Prices for MBS have been affected by changing views of housing markets.
Early in the turmoil, many observers believed that problem loans were largely a
subprime phenomenon. However, falling house prices in California, Florida, and
several other formerly booming states have exacerbated default rates among all
categories of borrowers in those regions. One contributing factor is that mortgage
debts exceed the market value of some borrowers homes; therefore, some of these
borrowers are increasingly tempted to walk away from their mortgages. As a result,
some investors consider a wider class of MBS tainted and these assets are harder to
sell at any price. When mortgage problems were considered only a subprime
problem, few thought that Fannie Mae or Freddie Mac had a great deal of exposure
to problem loans.36 Subsequently, problems in the broader market have shown that
Fannie Mae and Freddie Mac had more problem loans than originally thought.
Because housing markets and financial markets are linked, many have expressed
skepticism that financial markets will recover before housing markets stabilize.
36 See for example, Allen Fishbein, Director of Housing and Credit Policy, Consumer
Federation of America, “Testimony Before the House Financial Services Committee,”
March 15, 2007, pp. 6-7, suggesting that the GSEs be encouraged to lead the market among
riskier borrower groups, including lower-income, first-time home buyers, and minorities.

CRS-18
Liquidity and Uncertainty
Loss of liquidity has been one of several problems in financial markets since the
beginning of what originally became known as the subprime crisis. Liquidity refers
to the ability to sell an asset quickly without suffering a significant price reduction
— cash is typically the most liquid asset. A firm is liquid if it has a significant
portion of its assets in liquid form or can easily access debt markets to acquire liquid
assets as needed. A firm is solvent if the value of its assets is greater than the value
of its liabilities. An insolvent firm can be in trouble even if all of its assets are
perfectly liquid, such as in cash. When mortgage-related securities held by
investment banks and other financial firms suffered higher than expected default
rates, the MBS lost their liquidity in part because potential buyers were uncertain as
to which securities contained the loans that were unlikely to perform.

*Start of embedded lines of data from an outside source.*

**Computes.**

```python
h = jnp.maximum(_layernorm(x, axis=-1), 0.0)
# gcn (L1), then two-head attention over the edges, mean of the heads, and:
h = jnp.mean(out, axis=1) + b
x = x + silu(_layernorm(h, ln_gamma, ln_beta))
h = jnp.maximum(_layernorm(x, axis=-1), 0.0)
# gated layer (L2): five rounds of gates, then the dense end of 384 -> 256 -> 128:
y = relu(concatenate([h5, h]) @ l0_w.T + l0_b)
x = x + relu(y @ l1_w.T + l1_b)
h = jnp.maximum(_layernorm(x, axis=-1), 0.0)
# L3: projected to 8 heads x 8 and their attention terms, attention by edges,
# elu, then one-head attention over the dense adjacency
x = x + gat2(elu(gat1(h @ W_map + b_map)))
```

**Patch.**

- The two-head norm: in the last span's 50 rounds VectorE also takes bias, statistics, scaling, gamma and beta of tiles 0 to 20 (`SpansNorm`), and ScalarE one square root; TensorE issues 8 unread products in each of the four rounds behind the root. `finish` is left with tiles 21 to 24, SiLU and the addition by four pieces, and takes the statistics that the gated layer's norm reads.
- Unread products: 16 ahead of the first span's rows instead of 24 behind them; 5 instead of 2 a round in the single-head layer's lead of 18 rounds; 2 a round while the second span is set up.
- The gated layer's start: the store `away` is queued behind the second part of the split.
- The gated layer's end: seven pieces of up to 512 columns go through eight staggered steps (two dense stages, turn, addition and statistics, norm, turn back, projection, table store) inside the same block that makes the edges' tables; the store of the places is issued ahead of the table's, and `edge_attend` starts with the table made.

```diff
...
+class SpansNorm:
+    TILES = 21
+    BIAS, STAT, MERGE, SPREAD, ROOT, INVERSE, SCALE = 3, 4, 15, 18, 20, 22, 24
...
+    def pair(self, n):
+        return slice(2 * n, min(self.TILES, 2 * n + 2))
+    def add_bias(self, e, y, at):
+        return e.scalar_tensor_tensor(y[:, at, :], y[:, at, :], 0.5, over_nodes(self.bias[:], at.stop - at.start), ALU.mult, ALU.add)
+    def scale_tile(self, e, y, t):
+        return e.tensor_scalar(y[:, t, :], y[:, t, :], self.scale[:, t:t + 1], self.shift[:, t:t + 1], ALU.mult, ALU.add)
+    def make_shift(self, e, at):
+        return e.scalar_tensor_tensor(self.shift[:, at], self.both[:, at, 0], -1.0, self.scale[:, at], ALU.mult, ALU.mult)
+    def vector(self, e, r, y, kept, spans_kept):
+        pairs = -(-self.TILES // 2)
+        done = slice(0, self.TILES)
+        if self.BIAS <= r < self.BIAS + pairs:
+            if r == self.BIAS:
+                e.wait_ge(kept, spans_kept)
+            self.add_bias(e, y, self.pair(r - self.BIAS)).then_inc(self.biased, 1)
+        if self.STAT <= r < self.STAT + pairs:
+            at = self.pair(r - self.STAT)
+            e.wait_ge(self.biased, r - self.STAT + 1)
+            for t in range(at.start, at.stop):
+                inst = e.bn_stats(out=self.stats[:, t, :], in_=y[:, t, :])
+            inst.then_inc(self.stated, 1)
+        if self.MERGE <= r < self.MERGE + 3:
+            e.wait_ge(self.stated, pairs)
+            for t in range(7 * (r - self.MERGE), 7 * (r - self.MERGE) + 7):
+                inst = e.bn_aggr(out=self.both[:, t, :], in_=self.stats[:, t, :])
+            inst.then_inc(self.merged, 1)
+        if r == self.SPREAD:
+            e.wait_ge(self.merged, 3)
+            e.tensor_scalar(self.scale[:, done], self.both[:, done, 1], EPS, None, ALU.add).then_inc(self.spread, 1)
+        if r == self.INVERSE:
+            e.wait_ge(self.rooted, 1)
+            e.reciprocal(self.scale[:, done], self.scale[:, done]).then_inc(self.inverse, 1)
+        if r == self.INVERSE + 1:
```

Complex
accounting rules which allowed certain assets to be held off-balance sheet made the
uncertainty worse, and many mortgage-related securities became illiquid.

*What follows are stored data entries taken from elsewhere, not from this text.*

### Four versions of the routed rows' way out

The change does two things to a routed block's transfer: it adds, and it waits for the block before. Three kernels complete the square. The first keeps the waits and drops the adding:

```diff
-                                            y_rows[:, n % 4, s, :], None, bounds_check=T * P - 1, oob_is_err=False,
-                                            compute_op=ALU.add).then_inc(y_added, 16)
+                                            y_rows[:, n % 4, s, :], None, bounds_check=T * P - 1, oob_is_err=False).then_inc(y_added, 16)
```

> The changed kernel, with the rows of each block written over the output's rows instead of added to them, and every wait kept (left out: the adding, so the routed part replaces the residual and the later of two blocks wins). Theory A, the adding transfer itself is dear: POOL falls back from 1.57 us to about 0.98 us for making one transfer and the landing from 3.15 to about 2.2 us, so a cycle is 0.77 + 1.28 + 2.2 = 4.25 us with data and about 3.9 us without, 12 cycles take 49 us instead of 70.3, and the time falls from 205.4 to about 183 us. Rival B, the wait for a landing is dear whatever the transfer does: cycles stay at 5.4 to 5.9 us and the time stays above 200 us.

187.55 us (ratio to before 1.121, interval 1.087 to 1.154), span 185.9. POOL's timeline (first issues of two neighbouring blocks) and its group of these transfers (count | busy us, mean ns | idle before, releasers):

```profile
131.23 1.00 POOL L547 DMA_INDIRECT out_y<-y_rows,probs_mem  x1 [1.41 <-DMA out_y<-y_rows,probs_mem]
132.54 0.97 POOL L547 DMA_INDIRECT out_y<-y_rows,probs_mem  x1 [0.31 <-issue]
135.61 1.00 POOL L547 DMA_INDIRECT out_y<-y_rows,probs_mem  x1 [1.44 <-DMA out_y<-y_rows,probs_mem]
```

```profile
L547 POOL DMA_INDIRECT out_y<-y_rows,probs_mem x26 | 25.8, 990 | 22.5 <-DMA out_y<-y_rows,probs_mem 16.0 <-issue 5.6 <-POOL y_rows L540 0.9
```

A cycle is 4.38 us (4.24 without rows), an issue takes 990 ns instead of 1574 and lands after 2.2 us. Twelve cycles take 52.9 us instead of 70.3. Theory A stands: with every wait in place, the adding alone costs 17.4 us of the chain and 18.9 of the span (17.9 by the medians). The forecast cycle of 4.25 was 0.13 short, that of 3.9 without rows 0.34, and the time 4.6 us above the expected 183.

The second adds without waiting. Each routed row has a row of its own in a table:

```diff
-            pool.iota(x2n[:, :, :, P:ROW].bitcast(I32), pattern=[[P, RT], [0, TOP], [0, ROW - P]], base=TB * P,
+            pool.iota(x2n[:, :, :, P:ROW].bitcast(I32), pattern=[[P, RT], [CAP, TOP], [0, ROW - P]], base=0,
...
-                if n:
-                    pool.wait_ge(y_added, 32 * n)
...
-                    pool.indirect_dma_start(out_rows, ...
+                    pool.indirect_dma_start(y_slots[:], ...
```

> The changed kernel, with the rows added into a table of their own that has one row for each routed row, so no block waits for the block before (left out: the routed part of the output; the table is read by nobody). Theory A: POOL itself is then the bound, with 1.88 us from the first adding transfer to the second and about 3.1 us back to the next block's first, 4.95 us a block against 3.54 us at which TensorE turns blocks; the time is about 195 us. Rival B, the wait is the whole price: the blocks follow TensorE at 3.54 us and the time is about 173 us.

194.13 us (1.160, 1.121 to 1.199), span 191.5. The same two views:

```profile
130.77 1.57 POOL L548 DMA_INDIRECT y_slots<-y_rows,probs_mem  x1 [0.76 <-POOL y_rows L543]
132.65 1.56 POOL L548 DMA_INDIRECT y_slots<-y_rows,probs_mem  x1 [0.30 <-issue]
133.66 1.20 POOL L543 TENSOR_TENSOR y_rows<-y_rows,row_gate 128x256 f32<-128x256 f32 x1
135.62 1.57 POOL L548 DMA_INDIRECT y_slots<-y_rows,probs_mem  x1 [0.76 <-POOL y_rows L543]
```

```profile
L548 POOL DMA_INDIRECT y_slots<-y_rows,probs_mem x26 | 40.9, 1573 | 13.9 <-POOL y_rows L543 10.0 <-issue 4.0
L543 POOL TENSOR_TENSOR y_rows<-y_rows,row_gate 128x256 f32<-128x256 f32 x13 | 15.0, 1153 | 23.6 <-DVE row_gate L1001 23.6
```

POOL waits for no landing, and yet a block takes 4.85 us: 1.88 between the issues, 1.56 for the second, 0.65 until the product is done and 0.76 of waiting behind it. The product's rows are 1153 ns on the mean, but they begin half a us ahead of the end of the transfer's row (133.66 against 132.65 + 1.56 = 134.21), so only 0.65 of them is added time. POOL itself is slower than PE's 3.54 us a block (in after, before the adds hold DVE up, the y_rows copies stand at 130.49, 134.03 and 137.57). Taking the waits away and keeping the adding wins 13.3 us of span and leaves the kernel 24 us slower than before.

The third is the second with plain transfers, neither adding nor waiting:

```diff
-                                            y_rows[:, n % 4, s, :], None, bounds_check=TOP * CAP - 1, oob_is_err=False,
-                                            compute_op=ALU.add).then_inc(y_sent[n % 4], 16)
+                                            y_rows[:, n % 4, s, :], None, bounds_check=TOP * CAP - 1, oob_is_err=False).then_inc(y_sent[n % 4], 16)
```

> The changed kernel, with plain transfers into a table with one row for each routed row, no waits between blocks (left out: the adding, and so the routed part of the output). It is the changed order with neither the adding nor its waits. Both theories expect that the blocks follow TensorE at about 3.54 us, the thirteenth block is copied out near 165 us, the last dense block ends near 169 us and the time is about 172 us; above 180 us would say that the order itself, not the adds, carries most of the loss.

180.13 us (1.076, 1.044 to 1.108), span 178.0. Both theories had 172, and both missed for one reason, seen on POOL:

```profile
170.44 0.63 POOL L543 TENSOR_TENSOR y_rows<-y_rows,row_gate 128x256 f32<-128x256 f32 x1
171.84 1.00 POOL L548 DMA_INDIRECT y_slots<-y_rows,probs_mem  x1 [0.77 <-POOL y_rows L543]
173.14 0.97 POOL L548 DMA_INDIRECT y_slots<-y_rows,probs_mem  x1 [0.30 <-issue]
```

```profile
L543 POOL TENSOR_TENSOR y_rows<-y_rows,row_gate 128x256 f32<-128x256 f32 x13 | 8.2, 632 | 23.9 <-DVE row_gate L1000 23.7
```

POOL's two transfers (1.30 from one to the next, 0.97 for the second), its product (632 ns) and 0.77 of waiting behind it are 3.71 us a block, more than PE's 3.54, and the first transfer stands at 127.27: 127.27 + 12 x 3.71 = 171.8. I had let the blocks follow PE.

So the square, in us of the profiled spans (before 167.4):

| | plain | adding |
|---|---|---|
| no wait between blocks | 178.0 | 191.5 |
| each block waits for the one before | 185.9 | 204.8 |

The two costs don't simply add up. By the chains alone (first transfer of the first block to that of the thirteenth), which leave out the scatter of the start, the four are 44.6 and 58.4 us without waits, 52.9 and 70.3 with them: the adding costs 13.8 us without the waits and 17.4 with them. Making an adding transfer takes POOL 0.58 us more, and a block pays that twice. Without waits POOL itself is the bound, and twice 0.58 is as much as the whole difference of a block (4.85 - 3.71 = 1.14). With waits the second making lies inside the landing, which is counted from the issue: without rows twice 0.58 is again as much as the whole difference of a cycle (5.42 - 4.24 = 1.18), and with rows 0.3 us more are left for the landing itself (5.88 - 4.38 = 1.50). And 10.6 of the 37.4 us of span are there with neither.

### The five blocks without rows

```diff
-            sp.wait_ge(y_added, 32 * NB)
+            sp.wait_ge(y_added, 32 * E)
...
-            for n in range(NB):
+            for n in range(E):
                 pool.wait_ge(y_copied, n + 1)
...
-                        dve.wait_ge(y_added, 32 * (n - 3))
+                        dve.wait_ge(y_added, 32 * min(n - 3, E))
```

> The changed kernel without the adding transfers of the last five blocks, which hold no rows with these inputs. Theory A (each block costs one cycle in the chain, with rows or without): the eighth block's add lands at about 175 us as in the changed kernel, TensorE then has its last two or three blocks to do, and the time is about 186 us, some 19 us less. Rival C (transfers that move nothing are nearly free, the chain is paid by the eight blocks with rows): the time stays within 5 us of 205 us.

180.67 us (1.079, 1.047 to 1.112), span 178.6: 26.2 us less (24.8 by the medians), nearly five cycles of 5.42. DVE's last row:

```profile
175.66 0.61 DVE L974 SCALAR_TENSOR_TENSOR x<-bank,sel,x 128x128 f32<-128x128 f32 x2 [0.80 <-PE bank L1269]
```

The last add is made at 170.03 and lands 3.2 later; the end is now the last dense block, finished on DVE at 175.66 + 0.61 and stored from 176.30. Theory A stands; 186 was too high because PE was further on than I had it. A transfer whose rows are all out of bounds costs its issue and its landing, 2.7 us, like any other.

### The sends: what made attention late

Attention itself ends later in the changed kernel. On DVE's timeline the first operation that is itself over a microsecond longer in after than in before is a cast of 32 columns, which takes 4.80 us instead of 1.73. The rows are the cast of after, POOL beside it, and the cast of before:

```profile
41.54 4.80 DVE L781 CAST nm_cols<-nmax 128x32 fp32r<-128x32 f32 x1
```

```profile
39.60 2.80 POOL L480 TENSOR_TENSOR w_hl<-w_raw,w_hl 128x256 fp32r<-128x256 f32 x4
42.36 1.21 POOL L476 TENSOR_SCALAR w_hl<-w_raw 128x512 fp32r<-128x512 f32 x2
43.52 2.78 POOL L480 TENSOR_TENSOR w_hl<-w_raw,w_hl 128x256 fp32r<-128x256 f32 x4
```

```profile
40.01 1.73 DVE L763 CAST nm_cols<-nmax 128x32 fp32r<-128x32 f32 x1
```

Policymakers attempted to restore liquidity to MBS markets over the past year.
The Federal Reserve increased liquidity to markets in general by lowering interest
rates. It provided liquidity to targeted financial firms by expanding the list of
institutions that could directly access the discount window and by providing regular
liquidity auctions.37 The Federal Reserve also attempted to increase the liquidity of
mortgage-related assets by adding them to the list of collateral that it would accept
for loans. The government tried to increase the liquidity of mortgages by increasing
the conforming loan limit (the maximum size loan that the GSEs may purchase).

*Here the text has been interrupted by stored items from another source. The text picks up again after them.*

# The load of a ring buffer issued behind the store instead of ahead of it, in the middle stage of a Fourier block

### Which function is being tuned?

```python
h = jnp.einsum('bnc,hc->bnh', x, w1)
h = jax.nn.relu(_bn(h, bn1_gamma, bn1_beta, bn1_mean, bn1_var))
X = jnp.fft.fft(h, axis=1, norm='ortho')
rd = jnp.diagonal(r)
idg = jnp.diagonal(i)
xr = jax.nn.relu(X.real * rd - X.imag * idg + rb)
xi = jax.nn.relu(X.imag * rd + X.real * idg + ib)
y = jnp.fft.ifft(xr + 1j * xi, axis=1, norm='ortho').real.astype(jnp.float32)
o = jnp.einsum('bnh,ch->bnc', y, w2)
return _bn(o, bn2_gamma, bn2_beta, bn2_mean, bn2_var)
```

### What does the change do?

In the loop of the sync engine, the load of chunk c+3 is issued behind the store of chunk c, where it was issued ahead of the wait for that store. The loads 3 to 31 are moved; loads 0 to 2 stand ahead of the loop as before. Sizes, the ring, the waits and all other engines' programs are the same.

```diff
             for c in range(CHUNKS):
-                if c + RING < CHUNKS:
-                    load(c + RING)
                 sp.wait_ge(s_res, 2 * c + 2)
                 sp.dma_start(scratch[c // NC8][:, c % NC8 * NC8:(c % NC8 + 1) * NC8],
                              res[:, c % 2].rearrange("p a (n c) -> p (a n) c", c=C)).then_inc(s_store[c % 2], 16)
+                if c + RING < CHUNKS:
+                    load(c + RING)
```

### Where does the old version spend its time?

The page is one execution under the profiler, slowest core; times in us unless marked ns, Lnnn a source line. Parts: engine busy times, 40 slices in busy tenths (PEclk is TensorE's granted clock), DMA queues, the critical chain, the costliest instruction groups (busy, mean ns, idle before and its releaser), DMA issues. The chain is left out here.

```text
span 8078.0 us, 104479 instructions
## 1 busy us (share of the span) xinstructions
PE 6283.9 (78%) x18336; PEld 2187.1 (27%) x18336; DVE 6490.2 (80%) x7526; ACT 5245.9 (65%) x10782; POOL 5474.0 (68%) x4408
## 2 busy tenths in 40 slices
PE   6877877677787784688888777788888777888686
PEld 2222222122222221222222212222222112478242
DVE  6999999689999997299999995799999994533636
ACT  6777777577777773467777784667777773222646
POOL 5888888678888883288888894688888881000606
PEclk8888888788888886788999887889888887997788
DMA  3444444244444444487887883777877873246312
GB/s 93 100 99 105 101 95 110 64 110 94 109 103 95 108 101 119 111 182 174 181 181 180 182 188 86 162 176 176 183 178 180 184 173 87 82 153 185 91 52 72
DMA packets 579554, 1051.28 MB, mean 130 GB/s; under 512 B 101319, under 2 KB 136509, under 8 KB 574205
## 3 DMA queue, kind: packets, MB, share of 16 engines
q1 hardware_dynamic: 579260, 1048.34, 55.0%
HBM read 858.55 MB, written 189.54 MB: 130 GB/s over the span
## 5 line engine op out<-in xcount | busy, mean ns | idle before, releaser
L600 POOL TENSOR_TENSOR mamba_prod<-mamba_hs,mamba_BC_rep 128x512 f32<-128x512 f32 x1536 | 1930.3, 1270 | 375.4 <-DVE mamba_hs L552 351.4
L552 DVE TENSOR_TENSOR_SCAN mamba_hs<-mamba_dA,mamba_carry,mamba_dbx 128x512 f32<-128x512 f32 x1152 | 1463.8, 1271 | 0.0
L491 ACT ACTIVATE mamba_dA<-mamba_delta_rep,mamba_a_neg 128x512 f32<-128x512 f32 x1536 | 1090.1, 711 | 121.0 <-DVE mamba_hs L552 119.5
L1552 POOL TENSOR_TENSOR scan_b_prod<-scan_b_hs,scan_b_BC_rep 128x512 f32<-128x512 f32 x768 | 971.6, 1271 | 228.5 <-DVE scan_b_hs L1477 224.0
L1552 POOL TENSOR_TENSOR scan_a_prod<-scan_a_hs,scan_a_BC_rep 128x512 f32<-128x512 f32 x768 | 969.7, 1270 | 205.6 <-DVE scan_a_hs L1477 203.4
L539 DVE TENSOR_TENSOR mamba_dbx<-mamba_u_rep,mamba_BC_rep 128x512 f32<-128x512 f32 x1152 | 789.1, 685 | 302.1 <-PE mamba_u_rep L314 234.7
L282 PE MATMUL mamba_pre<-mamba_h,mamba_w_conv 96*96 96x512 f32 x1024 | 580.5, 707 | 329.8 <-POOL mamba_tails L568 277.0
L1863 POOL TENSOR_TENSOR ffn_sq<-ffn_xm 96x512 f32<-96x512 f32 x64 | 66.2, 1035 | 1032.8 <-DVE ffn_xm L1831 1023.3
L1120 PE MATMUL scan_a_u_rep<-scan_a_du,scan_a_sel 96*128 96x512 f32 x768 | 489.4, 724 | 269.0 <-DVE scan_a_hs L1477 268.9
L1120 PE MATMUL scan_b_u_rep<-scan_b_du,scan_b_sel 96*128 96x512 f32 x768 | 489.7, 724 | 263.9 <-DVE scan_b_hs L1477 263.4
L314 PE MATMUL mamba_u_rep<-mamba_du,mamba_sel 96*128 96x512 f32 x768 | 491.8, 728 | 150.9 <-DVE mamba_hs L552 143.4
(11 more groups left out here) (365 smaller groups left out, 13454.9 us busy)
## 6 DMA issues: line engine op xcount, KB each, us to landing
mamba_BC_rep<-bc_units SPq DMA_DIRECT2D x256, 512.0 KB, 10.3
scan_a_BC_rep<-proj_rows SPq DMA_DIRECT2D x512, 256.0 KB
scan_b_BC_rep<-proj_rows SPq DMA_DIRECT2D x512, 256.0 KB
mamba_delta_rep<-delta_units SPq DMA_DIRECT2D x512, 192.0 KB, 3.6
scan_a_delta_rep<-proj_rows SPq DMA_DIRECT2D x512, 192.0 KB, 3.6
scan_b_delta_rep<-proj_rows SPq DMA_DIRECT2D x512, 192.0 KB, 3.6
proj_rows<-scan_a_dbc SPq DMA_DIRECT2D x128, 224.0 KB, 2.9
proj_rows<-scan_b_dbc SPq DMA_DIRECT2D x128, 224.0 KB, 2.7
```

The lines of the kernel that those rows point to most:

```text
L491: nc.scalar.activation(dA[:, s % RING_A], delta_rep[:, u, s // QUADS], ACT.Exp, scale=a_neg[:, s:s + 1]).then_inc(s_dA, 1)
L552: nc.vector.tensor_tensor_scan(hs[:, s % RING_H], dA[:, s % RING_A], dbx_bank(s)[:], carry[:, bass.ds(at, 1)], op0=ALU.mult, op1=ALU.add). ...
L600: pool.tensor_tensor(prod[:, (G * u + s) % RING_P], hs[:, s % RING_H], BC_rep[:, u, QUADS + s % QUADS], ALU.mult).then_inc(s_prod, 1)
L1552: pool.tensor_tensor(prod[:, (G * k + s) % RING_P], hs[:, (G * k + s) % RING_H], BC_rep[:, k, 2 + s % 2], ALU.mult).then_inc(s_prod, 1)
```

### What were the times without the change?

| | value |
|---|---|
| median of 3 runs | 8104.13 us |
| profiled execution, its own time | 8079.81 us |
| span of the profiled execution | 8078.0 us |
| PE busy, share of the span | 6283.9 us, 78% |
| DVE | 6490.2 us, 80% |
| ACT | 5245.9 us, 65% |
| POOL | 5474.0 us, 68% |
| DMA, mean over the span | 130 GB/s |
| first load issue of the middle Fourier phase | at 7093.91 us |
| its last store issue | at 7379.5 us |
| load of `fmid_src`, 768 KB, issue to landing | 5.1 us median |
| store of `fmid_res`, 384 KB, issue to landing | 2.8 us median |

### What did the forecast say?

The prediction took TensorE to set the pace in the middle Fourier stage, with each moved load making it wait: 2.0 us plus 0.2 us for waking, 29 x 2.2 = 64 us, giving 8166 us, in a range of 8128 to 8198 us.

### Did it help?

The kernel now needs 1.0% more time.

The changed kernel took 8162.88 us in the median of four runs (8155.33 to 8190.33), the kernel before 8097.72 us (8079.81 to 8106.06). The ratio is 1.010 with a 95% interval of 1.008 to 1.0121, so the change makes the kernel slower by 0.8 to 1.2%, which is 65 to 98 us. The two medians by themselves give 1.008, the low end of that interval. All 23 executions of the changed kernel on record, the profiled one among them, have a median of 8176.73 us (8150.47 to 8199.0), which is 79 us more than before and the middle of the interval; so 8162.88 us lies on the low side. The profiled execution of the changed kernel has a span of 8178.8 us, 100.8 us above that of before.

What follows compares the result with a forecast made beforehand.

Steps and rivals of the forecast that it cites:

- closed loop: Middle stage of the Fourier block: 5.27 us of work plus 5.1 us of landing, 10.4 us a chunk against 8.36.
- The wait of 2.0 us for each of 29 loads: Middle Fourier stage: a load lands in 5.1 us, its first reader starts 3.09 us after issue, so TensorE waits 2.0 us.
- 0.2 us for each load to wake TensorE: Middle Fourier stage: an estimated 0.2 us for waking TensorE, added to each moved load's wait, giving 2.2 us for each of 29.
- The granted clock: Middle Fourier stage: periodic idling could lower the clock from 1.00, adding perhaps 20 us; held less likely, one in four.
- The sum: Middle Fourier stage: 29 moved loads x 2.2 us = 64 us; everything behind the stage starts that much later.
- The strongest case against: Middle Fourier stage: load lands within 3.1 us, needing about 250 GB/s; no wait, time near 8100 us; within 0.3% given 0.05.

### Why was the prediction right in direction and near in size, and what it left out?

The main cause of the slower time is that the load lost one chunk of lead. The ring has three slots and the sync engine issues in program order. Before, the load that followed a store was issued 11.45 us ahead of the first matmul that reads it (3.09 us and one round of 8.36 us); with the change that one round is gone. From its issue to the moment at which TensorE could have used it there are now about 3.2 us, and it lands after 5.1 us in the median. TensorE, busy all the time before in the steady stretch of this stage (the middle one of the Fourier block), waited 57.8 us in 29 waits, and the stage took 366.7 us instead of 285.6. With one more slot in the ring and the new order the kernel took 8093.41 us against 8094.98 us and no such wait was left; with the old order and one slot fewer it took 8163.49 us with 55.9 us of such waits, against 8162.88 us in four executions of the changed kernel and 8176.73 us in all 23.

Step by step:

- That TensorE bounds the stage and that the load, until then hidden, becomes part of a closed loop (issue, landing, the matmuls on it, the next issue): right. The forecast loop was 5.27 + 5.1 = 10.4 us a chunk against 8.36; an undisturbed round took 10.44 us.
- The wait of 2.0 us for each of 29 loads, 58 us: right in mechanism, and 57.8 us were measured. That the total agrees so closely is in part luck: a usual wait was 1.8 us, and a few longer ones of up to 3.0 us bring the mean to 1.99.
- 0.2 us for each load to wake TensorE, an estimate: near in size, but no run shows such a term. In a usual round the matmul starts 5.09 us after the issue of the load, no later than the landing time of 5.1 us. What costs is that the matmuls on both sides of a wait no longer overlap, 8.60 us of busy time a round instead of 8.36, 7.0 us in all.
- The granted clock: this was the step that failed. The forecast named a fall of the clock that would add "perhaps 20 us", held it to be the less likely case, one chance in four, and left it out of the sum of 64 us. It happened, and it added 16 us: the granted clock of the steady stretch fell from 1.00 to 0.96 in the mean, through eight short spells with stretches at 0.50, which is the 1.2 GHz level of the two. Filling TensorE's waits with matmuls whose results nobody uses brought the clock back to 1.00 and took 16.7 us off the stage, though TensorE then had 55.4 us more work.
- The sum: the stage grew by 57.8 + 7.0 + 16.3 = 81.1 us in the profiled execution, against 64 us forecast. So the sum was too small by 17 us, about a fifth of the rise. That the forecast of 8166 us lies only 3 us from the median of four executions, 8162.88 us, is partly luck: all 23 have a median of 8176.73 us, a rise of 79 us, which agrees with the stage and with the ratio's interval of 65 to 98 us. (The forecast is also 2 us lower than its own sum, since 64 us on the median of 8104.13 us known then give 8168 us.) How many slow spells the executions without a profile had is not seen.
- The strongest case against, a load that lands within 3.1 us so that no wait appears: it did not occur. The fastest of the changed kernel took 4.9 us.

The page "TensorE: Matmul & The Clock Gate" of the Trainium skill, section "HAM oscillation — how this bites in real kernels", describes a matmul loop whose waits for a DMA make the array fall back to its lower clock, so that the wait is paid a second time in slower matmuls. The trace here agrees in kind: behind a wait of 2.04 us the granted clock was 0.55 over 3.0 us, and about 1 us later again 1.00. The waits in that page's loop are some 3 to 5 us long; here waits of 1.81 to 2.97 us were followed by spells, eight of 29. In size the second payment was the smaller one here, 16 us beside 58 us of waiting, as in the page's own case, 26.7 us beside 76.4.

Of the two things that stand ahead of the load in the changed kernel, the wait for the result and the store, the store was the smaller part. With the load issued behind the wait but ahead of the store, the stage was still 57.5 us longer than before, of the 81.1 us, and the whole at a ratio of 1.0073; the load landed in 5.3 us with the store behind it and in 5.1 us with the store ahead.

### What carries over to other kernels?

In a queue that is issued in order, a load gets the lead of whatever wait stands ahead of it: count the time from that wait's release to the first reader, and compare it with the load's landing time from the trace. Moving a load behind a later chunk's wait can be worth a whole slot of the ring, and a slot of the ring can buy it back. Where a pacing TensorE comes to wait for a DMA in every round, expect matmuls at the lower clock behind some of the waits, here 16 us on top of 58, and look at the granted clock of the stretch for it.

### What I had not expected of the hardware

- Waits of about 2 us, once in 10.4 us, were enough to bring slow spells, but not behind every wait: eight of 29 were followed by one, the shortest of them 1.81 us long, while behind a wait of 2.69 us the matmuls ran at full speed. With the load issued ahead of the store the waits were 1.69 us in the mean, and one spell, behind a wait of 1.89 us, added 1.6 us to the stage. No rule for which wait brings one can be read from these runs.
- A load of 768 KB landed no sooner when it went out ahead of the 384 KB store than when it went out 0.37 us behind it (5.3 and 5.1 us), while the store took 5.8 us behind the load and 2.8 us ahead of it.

Despite these efforts, financial markets continue to experience significant turmoil.
Capital Adequacy and Leverage
Efforts to restore liquidity do not necessarily address capital adequacy or
solvency problems. A relatively small drop in the market value of a firm’s assets can
cause significant capital reduction if the firm is highly leveraged. Leverage refers to
the ratio of a firm’s equity capital to its other assets. The greater this ratio the more
vulnerable the firm is to falling asset prices. If a firm is leveraged 10:1 and it has
$100 in assets then it has $10 in equity capital and $90 in liabilities. In this case, a
5% drop in the value of the firm’s assets would reduce assets to $95 (results from a
$5 loss). Because assets equal liabilities plus owners equity, and liabilities have not
changed, the $5 loss comes out of equity capital. The firms equity would drop from
$10 to $5, still solvent in this example. If the firm had been leveraged 25:1 instead
of 10:1, then the firm would start with $100 in assets, $96 in liabilities, and $4 in
owner’s equity. The same 5% drop in asset values would completely wipe out
owner’s equity and cause the firm to be insolvent (-$1 equity). A key principle of
financial markets is that highly leveraged firms can become insolvent for relatively
37 CRS Report RL34427, Financial Turmoil: Federal Reserve Policy Responses, by Marc
Labonte.

CRS-19
small decreases in asset values; therefore, the damage to the financial system from
nonperforming loans can be several times the increase in default rates.38
Policymakers have encouraged the financial sector to attempt to rebuild equity
capital. Early in the financial crisis, hedge funds and sovereign wealth funds invested
in some troubled U.S. financial firms. Investment banks may prove more difficult
to recapitalize than commercial banks. Regulation does not specify minimum capital
standards for investment banks. Their leverage ratio is largely limited by the
confidence, or lack thereof, that financial markets have in them. When market
confidence drops for financials, these firms risk their liquidity drying up. If, at the
same time that they lose liquidity, they happen to be undercapitalized or near
insolvent, then they may not survive.
A number of factors contributed to the increase in leverage in recent years, and
the process of reducing leverage may be difficult. One factor that contributed to the
increase in leverage during 2002-2005 was low interest rates across the globe, which
made it very easy to use short-term debt to finance risky activities.39 Another factor
was the increased use of structured finance (securitization), which allowed banks and
other loan originators to move assets off of their balance sheets even though they
were still exposed to some risk if the loans failed to perform as expected.40 A third
factor contributing to leverage was the use of complex financial derivatives, which
had the potential to reduce financial risks but also had the potential to increase
financial risk.
Too Complex to Fail?
Complex financial derivatives have been characterized by some observers as
financial weapons of mass destruction. A financial derivative is a contract in which
two (or more) parties agree to a payment if a referenced financial instrument changes
price or otherwise satisfies conditions set in the contract.41 Examples of financial
derivatives include interest rate swaps and foreign exchange swaps that help firms
that are exposed to interest rate risk or exchange rate risk hedge against unexpected
market events. The contracts are typically tradable, which has benefits for the market
as a whole as well as for the two firms entering into the contract. The ability to trade
the derivatives grants the two parties a more liquid asset. The ability to trade the
derivatives also provides information to the market as a whole because the observed
price of the contracts is a clue to market expectations about the future movements of
interest rates, exchange rates, etc. A cost to this increased liquidity is that linkages
among firms through the derivative contracts can become very complex and it may
38 CRS Report RL34412, Averting Financial Crisis, by Mark Jickling.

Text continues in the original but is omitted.